Dans les deux cas de refus de travailler décrits précédemment, les employeurs ont eu le mérite d'avoir suivi les recommandations des autorités en matière de santé publique grâce à la mise en œuvre de leurs politiques de protection au travail. Ainsi, ils ont pu démontrer qu'ils fournissaient des protections appropriées et un milieu de travail suffisamment sécuritaire qui ne justifiait pas des refus de travailler.
Pendant la pandémie de la COVID-19, les employeurs doivent impérativement mettre en œuvre des mesures de protection appropriées en suivant les recommandations les plus récentes de leurs agences de la santé publique municipales et provinciales, ainsi que celles de l'Agence de la santé publique du Canada (l'« ASPC »). Selon les recommandations de l'ASPC actuelles, les employeurs doivent prendre des mesures pour entre autres :
- limiter l'accès des personnes au milieu de travail conformément aux critères officiels qui déterminent l'auto-isolement recommandé ou obligatoire, y compris pour les personnes qui reviennent d'un voyage à l'extérieur du Canada;
- demander aux employés qui présentent des symptômes même légers de la COVID-19, conformément aux recommandations de l'ASPC, de rester chez eux, de communiquer avec les autorités en matière de santé publique et de suivre leurs instructions;
- encourager la distanciation sociale pour réduire les risques de contamination, notamment faciliter les conditions de travail à distance et réaménager le milieu de travail pour les autres travailleurs de façon pratique;
- promouvoir les bonnes pratiques d'hygiène, notamment se laver les mains souvent, éviter de se toucher le visage sans s'être d'abord lavé les mains, tousser ou éternuer dans le creux de son bras et s'assurer de nettoyer régulièrement les surfaces fréquemment touchées au sein du milieu de travail.
Conclusion
La pandémie de la COVID-19 est à bien des égards une situation sans précédent. À l'heure actuelle, il est particulièrement important que les employeurs soient proactifs dans la mise en œuvre des recommandations des autorités en matière de santé publique et dans la prise de précautions raisonnables pour apaiser les inquiétudes des travailleurs.
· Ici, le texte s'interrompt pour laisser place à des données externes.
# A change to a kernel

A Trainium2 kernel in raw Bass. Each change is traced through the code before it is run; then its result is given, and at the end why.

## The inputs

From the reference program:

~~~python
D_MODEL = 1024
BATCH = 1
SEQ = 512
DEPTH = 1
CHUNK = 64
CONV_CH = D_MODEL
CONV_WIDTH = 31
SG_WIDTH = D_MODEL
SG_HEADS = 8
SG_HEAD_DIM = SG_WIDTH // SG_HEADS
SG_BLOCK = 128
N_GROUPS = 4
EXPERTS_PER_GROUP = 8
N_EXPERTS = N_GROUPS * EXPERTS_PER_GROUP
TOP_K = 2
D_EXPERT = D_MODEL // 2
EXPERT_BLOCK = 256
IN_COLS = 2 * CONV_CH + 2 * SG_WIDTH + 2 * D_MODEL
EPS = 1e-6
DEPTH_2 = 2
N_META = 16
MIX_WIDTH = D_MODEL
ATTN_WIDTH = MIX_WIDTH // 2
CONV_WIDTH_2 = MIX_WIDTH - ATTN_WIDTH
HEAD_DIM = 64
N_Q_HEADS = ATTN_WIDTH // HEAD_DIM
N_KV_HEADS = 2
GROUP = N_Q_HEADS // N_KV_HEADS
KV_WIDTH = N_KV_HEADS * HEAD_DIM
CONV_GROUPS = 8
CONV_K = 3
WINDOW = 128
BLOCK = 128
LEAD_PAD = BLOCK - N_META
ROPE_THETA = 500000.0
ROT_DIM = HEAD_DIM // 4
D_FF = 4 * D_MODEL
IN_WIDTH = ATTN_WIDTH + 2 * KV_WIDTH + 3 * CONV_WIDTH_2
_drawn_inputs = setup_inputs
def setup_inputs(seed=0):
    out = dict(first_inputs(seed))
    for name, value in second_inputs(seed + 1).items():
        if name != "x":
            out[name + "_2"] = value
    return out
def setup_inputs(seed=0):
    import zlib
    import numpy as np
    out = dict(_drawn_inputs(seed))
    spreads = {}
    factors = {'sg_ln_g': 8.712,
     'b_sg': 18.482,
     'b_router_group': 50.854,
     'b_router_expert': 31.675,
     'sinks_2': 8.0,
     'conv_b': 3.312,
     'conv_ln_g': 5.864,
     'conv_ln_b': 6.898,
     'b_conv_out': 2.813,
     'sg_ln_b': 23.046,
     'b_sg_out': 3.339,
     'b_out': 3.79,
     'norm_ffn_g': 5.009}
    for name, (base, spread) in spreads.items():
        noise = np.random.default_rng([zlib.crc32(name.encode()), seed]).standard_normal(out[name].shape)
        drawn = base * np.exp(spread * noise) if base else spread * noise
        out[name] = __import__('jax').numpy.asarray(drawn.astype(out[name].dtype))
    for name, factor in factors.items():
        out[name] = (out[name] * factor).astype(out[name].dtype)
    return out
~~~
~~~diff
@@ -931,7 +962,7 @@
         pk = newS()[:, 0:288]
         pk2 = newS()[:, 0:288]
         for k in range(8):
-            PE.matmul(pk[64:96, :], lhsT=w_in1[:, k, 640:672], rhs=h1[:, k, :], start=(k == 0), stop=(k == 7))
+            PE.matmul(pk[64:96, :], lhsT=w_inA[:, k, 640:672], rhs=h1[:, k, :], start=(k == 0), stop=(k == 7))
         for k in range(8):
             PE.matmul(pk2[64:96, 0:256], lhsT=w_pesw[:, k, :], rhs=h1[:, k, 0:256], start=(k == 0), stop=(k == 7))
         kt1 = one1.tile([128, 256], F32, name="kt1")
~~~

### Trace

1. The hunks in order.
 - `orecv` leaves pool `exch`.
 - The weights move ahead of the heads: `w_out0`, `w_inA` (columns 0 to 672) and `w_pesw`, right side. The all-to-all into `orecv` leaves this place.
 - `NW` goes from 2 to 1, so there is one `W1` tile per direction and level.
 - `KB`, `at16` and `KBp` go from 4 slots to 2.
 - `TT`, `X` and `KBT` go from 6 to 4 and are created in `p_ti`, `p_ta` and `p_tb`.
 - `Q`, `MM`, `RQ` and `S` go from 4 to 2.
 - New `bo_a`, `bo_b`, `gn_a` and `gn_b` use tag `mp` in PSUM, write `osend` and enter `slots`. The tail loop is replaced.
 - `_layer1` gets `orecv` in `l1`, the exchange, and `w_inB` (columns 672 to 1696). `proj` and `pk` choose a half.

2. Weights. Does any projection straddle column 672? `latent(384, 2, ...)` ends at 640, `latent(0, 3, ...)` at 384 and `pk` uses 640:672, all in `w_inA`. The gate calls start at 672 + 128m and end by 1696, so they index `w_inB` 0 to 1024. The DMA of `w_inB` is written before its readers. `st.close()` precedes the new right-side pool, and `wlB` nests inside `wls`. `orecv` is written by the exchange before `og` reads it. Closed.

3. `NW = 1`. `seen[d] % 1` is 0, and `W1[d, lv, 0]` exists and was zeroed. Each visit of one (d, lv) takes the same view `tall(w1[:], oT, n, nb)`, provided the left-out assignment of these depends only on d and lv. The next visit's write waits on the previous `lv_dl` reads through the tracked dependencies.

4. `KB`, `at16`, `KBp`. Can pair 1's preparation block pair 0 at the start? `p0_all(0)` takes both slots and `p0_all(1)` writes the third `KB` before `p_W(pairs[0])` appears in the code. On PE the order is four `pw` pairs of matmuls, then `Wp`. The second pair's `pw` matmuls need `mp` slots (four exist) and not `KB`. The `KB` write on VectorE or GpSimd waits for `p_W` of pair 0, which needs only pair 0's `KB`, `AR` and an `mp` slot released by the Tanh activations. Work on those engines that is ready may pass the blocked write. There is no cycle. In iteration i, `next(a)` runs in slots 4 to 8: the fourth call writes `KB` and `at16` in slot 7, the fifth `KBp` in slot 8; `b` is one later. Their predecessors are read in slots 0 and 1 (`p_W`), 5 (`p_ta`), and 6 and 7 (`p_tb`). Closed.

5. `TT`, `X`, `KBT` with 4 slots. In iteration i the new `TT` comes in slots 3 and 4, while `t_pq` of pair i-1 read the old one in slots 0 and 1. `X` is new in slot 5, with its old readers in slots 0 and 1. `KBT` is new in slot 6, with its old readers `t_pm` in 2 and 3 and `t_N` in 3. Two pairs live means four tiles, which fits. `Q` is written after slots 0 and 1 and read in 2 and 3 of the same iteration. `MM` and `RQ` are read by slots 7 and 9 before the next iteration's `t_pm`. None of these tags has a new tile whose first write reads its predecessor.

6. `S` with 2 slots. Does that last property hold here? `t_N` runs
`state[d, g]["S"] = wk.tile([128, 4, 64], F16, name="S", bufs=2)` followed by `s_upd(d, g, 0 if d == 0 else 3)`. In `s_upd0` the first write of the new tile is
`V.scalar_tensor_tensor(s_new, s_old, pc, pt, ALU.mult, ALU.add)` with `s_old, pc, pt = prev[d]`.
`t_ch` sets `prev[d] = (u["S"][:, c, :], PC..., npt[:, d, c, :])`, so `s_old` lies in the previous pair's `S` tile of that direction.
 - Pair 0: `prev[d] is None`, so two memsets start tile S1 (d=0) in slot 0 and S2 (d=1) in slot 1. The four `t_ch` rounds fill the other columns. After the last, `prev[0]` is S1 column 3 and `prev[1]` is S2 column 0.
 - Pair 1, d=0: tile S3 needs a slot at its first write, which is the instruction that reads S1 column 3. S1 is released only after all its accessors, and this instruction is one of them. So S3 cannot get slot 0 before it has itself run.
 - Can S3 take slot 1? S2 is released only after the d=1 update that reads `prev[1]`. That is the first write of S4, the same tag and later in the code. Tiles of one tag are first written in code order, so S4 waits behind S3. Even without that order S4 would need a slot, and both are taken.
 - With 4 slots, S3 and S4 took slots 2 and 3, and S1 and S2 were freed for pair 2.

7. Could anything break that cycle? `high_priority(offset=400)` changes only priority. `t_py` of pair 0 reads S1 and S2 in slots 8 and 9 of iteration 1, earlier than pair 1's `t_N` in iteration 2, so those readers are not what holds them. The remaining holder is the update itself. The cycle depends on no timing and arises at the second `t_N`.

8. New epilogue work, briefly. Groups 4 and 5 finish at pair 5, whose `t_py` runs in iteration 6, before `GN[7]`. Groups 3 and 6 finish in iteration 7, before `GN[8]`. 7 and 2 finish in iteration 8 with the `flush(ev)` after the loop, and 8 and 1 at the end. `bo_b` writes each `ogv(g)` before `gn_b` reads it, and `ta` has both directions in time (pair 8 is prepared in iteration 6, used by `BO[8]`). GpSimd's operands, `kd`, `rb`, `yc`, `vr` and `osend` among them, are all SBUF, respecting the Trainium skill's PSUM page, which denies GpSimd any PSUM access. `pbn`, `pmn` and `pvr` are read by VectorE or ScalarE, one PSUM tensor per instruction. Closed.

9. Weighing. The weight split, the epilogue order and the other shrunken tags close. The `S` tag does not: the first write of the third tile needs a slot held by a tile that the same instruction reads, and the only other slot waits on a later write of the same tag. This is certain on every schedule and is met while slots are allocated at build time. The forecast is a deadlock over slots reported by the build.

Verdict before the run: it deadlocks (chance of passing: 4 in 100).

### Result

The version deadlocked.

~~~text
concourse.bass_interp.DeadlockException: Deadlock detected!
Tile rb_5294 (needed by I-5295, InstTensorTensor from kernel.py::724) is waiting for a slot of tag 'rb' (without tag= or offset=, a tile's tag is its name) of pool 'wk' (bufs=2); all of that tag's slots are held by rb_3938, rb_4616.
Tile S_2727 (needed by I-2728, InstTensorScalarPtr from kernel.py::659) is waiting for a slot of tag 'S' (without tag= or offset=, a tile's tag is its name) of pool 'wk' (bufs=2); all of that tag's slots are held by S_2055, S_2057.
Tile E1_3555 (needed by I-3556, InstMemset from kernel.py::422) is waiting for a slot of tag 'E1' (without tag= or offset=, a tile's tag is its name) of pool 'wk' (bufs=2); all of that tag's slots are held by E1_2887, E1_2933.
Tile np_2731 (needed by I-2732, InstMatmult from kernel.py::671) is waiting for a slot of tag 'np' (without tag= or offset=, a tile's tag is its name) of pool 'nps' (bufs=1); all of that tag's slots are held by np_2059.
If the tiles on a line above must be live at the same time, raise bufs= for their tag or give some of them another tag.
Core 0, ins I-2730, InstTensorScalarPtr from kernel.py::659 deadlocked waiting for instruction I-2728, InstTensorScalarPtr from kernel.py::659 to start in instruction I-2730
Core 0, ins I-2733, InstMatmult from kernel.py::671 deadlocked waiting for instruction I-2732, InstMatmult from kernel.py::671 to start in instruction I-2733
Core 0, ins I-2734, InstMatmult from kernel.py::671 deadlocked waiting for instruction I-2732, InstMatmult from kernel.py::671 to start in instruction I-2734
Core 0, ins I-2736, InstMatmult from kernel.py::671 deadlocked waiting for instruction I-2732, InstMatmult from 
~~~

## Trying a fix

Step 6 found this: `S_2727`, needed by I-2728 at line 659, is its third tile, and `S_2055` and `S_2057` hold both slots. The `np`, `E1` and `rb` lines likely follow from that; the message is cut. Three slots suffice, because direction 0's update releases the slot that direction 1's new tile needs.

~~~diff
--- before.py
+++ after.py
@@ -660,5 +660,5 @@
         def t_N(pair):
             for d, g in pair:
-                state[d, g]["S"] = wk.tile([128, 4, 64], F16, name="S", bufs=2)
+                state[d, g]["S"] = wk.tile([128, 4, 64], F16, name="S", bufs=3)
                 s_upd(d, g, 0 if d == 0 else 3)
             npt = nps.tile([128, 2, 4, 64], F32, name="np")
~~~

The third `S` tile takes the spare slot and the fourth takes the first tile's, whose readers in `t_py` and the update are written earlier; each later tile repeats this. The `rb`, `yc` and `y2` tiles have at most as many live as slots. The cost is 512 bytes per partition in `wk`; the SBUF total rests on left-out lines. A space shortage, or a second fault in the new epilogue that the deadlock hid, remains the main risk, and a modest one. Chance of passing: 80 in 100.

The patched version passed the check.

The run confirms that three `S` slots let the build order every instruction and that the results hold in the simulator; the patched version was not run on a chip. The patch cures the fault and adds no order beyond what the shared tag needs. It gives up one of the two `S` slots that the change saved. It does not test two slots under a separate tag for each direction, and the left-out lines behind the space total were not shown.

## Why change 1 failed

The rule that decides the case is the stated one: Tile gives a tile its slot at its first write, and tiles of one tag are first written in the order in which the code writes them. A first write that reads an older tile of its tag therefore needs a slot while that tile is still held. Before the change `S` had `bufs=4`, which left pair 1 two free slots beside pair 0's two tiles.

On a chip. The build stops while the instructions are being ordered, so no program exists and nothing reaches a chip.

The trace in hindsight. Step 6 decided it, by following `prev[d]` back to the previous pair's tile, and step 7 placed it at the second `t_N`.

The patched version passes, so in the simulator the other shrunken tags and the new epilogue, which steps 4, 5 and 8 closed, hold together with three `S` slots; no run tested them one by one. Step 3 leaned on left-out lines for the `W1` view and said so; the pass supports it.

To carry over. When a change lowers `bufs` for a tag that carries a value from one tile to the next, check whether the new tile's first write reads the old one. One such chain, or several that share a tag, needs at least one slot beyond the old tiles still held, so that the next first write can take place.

Les employeurs doivent également avoir connaissance de leurs obligations spécifiques en cas de refus d'exécuter un travail dangereux, et pour s'assurer que ces refus soient correctement traités, le tout en conformité avec les lois applicables en matière de santé et de sécurité au travail.
[1] Oliver Moore, "Coronavirus concerns prompt TTC disruption as handful of workers refuse to work", Globe and Mail (12 March 2020), en ligne: "Coronavirus concerns prompt TTC disruption as handful of workers refuse to work" [disponible en anglais uniquement]
[2] "Production back up at Windsor Assembly after employees refuse work amid COVID-19 concerns", CBC News (13 March 2020), en ligne: "Production back up at Windsor Assembly after employees refuse work amid COVID-19" [disponible en anglais uniquement]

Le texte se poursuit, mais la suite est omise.